Perlengkapan Permainan
4
Sofia “PERMAINAN TRADISIONAL ANAK-ANAK BETAWI” ( Jakarta, CV. Widya Lika Utama, 1999) h. 35
Alat utama yang diperlukan dalam permainan ini adalah sebuah senapan atau
pletokan. Senapan ini dibuat dari sebatang bambu kecil, diameternya sekitar 1 atau
1,5 cm, dengan panjang 30-40 cm. ukuran ini dapat disesuaikan dengan panjang ruas
bamboo. Bamboo tersebut akan dijadikan laras senapan, karena itu di dalamnya
kosong seperti corong pipa.
Alat utama yang dijadikan sebagai peluru atau amunisinya dipakai biji jambu
atau biji petai cina, namun para orang tua sering melarangnya karena jika mengenai
mata biji jambu atau petai cina bisa berbahaya, untuk itu digunakanlah kertas basah
sebagai pelurunya karena bahannya lembut dan tidak berbahaya jika mengenai badan.
Untuk alat penekan atau pelatuk senapannya dapat dibuat dari kayu atau bamboo
yang telah dibelah yang sudah di serut atau dihaluskan, sebesar lobang diameter laras
senapannya dan bagian pangkal tolak pelurunya bisa dipasang gagang.
Panjang antara laras senapa dengan alat tolak itu tidak sama. Jadi kalau alat
tolak ini dimasukan ke larasnya, hanya akan mencapai 2 atau 3 cm sebelum lubang
ujung laras. Hal ini agar membuat ruang letup udara. Kalau kita masukan peluru
pertama, hanya akan sampai di ujung saja. Setelah peluru kedua dimasukkan dan kita
tekan dengan alat tolak, maka peluru pertama akan meletup dan mengeluarkan bunyi
pletok! Demikian seterusnya dengan peluru yang lain.

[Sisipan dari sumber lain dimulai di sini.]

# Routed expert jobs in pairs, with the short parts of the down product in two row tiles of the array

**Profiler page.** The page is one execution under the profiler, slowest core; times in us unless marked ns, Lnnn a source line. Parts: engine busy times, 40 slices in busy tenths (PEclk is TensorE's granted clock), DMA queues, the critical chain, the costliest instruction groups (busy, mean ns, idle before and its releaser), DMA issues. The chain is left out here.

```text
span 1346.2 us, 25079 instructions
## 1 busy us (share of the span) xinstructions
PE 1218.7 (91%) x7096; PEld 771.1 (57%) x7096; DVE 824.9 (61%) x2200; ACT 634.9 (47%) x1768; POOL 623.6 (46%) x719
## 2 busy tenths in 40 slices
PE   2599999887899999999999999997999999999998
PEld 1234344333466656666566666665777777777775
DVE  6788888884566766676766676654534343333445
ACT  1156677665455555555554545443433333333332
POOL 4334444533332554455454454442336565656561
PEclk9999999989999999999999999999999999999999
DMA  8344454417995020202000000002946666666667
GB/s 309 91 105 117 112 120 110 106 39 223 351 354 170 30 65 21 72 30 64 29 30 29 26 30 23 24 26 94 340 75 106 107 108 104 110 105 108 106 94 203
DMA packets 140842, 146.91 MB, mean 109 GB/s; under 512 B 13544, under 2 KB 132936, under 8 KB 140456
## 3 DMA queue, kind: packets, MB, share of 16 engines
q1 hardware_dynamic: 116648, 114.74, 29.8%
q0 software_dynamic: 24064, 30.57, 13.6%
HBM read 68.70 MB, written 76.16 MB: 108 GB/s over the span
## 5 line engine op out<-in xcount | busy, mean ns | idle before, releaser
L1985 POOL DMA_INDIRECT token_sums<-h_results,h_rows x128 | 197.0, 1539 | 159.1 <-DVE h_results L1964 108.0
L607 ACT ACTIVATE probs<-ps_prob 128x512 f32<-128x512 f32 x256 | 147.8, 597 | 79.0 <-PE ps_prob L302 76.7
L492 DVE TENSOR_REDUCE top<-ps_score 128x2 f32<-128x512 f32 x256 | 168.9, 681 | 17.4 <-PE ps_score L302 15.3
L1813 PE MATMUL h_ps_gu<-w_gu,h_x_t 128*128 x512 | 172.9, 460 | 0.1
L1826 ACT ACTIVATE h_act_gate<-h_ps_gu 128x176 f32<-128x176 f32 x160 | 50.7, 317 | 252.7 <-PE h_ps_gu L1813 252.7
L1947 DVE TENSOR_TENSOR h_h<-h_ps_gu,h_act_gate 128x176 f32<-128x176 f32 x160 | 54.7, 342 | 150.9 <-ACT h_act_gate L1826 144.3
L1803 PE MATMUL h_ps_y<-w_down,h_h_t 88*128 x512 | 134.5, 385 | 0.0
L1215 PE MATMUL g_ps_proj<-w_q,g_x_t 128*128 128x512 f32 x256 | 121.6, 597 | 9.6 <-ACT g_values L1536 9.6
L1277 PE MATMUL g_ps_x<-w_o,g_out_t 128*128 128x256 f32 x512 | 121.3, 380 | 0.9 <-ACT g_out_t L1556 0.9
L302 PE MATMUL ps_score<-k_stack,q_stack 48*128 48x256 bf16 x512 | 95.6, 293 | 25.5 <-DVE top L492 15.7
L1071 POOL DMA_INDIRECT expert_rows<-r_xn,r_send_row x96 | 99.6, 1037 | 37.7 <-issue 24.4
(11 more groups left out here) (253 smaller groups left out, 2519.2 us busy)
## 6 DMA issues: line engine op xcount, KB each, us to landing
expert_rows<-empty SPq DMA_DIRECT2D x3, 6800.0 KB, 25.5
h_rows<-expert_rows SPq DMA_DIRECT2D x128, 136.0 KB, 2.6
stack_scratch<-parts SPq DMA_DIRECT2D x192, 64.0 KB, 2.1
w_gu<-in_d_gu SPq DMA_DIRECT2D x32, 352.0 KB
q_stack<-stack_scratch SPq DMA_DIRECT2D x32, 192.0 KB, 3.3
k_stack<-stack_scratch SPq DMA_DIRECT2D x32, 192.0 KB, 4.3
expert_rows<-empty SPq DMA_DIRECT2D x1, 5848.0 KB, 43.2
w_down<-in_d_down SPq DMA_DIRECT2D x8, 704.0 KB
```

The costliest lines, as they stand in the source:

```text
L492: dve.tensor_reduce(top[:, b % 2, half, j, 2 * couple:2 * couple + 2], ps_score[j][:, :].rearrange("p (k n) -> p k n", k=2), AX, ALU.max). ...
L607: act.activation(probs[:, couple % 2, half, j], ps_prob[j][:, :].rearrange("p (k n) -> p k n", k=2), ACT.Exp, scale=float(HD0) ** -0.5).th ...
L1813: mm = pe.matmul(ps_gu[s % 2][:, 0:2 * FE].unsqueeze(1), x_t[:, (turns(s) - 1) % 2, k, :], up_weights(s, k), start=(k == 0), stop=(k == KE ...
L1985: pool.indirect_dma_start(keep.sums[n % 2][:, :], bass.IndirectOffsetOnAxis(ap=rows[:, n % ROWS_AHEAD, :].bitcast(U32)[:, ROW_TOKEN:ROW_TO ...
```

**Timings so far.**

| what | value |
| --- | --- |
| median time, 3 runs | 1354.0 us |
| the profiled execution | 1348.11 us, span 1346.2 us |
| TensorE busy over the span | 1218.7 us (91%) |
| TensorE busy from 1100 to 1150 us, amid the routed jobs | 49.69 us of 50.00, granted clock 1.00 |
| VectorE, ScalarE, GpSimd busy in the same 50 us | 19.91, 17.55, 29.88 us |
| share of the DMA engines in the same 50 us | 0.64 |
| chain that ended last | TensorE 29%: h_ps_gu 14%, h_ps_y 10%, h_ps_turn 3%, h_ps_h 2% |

Gambar I : Senapan Pletokan dari Bambu dengan peluru dari biji-bijian.
Namun ada satu hal yang perlu diketahui, bahwa jikalau anak-anak betawi
malas untuk membuatnya karena beberapa hal seperti jarangnya pohon bamboo
mereka bisa membelinya di tukang penjual pletokan di luar sekolah pada siang
harinya. Saya dahulu sering kali menjumpainya di sekolah dasar tempat saya
menimba ilmu ketika tahun 2004 sampai 2008. Namun semakin lama penjual mainan
ini menjadi sulit untuk dijumpai. Saya bertanya kenapa penjual mainan tersebut atau
anak-anak betawi di daerah saya di Kelurahan Harapan Mulya Buaran Kota Bekasi
menjadi sangat jarang menjual dan memainkannya.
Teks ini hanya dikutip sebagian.